Each line below that contains "bounds" should be counted; give the total alone.

• [RECORDS TO USE]:
+-------+

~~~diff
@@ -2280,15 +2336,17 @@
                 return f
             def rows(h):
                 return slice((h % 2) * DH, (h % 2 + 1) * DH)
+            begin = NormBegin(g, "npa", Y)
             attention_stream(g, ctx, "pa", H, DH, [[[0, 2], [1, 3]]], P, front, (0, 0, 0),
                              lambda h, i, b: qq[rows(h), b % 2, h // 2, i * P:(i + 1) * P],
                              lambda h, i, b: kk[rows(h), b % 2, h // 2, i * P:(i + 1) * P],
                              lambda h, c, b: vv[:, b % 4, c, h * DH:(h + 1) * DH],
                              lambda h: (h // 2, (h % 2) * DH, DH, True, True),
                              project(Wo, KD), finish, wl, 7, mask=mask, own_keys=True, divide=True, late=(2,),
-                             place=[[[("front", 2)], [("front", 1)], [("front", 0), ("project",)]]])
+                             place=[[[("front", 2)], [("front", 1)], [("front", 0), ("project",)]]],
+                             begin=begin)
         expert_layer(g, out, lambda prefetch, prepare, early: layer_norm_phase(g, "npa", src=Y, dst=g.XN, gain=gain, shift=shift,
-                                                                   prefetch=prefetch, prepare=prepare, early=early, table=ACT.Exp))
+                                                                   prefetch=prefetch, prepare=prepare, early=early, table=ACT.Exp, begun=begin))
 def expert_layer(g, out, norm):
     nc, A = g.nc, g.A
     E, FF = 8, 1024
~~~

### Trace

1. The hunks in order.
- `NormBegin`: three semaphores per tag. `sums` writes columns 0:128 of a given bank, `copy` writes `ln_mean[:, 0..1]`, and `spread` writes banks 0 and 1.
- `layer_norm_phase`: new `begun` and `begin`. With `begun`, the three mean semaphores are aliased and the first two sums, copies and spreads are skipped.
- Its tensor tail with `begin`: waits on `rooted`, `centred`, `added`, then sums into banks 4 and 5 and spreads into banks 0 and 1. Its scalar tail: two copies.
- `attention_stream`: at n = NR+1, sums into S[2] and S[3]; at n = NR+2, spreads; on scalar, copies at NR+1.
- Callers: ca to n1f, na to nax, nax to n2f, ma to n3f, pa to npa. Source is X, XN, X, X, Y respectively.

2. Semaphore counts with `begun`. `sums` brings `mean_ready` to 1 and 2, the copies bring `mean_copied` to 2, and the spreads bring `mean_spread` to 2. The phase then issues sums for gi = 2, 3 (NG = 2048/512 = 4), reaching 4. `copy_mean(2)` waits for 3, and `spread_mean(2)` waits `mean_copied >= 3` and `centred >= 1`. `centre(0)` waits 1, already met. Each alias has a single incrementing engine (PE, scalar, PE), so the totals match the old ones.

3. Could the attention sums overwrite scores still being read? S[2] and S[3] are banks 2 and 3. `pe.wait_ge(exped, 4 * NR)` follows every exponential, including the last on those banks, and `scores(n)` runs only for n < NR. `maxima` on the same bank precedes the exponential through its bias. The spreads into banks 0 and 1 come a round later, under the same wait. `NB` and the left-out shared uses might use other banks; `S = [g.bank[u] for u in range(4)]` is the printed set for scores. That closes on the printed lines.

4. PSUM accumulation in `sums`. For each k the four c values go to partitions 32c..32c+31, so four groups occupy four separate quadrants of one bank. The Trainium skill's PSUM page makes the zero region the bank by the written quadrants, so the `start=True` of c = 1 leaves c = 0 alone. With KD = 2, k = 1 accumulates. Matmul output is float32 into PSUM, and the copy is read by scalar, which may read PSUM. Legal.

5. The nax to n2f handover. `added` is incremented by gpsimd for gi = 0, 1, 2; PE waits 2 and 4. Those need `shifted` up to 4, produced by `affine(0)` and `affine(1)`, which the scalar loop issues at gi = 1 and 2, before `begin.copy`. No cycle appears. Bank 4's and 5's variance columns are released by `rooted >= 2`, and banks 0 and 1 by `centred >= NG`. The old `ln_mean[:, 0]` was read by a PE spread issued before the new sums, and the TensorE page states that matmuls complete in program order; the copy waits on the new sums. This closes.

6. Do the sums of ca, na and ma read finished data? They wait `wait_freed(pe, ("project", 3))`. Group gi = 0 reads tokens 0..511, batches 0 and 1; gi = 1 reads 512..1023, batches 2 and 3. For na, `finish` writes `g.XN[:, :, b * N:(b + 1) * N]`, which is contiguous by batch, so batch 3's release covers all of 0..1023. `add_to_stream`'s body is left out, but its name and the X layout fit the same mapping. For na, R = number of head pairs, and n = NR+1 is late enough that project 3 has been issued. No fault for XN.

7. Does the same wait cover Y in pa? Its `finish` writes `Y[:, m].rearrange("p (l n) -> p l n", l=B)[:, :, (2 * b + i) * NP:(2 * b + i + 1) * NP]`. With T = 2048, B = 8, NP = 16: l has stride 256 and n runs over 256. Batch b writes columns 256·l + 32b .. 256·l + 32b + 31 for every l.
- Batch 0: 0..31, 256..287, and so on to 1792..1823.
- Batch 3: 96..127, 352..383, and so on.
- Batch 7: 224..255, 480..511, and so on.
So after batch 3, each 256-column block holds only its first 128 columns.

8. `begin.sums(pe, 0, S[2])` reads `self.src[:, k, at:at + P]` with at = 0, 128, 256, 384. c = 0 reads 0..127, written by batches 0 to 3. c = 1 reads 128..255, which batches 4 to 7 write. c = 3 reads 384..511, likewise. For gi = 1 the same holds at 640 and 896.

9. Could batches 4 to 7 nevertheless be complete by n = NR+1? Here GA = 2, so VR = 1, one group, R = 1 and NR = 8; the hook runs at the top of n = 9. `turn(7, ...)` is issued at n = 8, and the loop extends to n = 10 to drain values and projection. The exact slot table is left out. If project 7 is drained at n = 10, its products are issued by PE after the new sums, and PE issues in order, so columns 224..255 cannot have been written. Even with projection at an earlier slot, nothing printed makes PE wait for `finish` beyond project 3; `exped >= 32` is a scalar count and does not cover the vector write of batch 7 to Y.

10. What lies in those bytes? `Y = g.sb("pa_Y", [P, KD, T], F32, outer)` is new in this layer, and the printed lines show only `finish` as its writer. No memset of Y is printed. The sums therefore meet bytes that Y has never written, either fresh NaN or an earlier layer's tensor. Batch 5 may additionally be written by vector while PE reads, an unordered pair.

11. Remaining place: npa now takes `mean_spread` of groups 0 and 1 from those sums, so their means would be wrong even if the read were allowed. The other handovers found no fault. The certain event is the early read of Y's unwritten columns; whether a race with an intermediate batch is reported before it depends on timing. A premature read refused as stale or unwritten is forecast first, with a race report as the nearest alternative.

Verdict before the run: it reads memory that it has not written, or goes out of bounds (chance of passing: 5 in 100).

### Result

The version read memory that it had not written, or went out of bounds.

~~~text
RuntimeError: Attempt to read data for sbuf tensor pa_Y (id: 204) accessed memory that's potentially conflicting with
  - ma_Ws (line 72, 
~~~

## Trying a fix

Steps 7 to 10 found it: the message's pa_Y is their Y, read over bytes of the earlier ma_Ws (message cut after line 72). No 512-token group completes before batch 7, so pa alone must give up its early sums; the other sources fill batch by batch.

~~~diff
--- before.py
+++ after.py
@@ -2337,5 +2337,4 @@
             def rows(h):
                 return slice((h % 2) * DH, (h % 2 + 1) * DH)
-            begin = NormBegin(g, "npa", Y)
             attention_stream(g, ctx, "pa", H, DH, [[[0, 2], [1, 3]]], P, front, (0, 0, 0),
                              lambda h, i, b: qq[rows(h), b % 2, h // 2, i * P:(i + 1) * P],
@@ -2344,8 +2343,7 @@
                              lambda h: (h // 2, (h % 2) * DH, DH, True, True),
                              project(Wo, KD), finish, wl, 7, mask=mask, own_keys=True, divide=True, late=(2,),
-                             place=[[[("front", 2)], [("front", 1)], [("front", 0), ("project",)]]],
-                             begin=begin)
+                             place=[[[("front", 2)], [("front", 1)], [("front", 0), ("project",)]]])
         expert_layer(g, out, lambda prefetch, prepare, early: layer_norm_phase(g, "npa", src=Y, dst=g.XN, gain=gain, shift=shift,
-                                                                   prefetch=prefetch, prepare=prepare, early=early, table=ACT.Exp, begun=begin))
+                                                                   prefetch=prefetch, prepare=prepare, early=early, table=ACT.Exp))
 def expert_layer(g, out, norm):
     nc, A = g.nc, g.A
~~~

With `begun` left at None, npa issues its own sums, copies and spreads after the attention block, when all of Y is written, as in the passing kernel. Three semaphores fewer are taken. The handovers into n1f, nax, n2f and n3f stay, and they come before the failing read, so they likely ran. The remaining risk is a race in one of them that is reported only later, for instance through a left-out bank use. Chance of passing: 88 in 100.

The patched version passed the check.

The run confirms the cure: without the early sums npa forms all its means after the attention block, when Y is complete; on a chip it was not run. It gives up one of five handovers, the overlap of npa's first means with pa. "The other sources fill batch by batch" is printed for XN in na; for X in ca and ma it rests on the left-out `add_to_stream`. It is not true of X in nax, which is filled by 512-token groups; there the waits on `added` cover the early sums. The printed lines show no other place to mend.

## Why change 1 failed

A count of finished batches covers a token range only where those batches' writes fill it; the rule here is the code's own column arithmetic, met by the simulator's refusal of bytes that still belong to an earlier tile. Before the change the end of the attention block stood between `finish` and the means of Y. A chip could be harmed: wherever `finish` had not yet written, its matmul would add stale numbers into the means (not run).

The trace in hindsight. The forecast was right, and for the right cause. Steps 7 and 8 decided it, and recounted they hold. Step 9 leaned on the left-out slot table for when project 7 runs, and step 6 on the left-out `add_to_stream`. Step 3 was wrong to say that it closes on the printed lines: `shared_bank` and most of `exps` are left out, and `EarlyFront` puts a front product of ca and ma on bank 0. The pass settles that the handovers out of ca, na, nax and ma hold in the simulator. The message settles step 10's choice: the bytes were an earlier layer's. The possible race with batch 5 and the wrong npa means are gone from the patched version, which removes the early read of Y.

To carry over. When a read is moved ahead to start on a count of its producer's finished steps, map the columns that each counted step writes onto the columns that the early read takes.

+-------+

• [ANSWER SECTION]:
2